What you return should be each line of the data containing the string "written".

● **Exercise data**
▽

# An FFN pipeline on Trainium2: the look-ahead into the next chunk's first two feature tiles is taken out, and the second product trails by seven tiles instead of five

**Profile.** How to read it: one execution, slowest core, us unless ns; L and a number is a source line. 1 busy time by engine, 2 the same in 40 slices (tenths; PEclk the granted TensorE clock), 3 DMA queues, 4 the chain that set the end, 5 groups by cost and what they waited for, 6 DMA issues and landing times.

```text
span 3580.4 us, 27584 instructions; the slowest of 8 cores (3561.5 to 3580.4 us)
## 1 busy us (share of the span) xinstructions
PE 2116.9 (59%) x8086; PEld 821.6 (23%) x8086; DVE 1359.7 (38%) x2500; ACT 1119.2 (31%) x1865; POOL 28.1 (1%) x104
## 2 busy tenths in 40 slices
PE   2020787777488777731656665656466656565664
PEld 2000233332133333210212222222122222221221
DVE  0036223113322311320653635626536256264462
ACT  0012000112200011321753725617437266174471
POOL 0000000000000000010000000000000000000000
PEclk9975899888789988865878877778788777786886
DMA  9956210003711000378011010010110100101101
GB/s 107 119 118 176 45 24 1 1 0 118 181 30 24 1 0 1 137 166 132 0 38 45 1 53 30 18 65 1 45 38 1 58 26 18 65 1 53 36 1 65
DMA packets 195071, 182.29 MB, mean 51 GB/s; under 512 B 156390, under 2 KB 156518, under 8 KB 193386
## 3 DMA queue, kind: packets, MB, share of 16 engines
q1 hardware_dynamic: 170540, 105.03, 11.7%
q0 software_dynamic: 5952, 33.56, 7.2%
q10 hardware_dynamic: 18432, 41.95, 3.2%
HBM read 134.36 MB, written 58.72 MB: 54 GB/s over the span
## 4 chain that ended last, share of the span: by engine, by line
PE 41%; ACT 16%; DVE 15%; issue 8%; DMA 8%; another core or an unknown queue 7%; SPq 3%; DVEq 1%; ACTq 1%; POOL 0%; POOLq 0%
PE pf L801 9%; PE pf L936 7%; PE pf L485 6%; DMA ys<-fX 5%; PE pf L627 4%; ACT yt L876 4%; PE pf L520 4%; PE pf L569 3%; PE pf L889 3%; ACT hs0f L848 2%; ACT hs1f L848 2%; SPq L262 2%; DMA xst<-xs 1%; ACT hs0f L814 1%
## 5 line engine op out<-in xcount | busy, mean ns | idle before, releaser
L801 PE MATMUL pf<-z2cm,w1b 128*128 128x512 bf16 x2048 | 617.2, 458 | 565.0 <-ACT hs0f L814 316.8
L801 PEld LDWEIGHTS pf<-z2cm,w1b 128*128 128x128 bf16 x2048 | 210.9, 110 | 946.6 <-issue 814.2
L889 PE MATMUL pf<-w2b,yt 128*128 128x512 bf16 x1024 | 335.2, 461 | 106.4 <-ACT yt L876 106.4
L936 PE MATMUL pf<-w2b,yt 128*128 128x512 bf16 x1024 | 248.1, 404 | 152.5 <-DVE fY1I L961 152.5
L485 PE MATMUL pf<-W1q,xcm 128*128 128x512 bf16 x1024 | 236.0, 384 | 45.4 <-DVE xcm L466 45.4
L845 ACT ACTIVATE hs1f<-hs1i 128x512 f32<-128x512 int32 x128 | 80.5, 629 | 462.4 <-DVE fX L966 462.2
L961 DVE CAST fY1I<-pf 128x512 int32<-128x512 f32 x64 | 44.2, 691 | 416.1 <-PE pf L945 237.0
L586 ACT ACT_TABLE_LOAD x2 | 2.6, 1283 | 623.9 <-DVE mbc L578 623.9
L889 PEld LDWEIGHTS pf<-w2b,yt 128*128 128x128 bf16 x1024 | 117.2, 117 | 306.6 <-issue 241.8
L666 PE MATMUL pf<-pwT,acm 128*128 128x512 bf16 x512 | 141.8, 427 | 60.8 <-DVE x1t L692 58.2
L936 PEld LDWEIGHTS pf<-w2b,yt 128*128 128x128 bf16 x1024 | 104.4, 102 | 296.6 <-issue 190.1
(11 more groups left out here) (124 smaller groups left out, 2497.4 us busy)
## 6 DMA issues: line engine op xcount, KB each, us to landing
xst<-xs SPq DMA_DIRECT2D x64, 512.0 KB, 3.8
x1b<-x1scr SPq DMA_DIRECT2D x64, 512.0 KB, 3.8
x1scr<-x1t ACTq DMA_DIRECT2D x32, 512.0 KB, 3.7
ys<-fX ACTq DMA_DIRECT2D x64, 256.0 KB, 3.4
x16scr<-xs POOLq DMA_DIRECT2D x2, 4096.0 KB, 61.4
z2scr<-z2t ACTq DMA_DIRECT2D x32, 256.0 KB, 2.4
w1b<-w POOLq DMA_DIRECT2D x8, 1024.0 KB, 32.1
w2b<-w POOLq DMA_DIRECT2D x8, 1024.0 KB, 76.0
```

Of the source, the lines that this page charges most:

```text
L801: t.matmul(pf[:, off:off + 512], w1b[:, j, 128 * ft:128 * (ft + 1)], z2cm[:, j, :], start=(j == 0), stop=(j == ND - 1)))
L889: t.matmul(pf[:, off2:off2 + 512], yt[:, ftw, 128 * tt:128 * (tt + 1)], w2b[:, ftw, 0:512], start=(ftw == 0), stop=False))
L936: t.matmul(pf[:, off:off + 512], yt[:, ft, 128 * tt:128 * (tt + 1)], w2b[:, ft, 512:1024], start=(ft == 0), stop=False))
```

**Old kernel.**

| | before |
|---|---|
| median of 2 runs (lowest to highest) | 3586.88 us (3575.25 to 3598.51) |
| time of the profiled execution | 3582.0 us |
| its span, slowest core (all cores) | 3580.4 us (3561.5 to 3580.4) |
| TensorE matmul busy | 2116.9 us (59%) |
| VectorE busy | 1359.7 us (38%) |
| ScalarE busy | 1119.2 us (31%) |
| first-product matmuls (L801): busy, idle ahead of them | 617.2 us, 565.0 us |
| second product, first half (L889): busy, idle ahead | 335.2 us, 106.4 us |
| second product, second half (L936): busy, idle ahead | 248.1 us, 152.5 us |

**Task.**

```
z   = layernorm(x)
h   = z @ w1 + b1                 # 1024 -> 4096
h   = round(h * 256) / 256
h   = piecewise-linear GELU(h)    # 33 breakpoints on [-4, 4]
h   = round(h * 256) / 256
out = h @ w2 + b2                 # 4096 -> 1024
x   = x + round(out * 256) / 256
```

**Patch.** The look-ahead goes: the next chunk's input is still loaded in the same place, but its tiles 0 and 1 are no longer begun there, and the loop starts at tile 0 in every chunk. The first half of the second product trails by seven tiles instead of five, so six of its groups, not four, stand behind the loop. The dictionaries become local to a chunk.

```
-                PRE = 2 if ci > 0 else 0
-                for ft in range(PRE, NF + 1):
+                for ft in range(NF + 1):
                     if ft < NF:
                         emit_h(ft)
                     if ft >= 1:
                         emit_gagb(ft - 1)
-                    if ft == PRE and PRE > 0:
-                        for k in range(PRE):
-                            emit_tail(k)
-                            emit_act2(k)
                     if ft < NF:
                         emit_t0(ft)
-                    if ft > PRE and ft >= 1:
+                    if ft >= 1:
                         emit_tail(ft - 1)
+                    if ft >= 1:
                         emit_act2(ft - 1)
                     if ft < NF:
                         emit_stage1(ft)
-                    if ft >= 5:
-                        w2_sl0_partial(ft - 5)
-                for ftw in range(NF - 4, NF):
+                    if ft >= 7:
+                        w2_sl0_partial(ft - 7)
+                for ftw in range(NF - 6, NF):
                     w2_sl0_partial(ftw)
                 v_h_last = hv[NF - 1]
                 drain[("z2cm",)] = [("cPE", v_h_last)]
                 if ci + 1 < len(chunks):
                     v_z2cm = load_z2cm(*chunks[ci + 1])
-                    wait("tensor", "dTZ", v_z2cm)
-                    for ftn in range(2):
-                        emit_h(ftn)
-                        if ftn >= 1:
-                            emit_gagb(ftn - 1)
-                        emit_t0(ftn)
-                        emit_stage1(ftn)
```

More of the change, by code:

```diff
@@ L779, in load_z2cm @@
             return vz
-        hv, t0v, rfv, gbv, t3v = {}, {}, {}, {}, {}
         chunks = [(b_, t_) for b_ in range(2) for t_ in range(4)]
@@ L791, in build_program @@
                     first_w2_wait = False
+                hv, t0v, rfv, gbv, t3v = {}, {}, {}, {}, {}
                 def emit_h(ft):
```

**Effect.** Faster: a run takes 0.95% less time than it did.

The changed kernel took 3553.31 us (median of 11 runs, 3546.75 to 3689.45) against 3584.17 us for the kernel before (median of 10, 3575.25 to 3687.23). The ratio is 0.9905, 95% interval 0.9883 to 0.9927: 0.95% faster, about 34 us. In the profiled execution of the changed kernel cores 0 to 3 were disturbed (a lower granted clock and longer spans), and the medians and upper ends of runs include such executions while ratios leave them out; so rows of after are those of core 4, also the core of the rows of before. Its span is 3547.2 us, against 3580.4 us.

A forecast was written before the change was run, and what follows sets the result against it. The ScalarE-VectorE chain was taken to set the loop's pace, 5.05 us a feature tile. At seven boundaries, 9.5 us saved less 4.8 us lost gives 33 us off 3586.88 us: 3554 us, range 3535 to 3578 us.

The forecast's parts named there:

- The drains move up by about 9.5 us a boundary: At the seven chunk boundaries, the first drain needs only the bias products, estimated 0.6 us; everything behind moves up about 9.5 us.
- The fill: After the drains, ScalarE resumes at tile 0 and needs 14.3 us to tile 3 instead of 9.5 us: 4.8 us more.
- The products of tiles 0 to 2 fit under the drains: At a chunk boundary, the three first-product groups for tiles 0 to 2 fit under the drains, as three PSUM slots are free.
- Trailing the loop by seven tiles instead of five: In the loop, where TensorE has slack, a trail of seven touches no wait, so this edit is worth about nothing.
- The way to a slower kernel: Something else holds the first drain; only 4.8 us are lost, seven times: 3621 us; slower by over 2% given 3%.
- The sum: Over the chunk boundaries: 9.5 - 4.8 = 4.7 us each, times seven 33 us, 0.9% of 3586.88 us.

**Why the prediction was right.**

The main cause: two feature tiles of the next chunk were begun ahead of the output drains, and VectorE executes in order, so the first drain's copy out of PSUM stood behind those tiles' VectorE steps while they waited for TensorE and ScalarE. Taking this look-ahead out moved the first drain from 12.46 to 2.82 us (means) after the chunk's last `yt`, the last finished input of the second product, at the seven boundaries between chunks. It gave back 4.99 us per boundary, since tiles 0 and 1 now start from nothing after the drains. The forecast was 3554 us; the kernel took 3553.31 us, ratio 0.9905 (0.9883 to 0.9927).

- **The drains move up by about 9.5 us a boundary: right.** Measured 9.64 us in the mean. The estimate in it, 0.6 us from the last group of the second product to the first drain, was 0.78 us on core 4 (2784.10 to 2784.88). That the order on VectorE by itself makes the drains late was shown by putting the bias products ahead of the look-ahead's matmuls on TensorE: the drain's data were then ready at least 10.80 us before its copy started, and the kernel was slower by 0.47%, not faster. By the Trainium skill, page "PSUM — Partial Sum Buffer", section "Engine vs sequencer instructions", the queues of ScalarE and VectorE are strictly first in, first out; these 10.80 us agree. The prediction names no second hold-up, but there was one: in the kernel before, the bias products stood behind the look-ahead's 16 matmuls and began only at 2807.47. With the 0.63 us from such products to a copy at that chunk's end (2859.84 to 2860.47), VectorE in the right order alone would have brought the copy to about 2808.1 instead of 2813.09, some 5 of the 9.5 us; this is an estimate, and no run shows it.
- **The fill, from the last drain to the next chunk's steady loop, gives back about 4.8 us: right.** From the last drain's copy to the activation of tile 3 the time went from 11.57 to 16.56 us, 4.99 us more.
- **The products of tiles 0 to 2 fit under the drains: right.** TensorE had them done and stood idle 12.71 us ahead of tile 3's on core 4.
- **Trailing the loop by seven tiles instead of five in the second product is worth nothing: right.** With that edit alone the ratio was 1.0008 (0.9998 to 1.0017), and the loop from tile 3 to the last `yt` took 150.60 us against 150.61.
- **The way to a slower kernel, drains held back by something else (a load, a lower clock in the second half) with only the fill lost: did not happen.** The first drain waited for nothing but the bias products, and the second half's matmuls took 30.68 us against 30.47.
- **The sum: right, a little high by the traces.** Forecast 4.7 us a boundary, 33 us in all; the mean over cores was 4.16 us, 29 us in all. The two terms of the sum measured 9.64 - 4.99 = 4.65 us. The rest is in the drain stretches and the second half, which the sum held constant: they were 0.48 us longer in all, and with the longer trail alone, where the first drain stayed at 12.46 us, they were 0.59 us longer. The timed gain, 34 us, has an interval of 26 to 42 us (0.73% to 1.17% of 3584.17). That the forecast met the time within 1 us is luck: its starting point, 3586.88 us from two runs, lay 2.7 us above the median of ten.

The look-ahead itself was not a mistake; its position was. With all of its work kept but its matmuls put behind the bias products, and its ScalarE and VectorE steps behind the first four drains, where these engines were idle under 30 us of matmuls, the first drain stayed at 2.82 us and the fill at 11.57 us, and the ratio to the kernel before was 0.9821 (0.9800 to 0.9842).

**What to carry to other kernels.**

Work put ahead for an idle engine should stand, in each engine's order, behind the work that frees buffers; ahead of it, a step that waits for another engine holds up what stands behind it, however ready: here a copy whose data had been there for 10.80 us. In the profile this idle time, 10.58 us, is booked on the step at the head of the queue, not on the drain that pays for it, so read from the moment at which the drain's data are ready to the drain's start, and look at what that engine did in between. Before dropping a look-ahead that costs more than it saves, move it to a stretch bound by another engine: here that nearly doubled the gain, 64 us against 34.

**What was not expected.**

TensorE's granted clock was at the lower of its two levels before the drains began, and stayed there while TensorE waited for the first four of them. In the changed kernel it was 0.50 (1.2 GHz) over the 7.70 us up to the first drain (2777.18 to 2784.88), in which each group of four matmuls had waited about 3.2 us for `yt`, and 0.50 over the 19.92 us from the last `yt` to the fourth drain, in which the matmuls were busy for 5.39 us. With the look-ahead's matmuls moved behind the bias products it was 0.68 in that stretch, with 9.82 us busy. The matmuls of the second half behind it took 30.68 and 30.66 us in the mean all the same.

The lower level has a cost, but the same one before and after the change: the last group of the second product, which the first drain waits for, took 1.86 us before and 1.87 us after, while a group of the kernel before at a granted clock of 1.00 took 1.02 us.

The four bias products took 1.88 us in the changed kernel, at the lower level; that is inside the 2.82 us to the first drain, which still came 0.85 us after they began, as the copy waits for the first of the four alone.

△

● **Solution**
HBM read 134.36 MB, written 58.72 MB: 54 GB/s over the span
A forecast was written before the change was run, and what follows sets the result against it. The ScalarE-VectorE chain was taken to set the loop's pace, 5.05 us a feature tile. At seven boundaries, 9.5 us saved less 4.8 us lost gives 33 us off 3586.88 us: 3554 us, range 3535 to 3578 us.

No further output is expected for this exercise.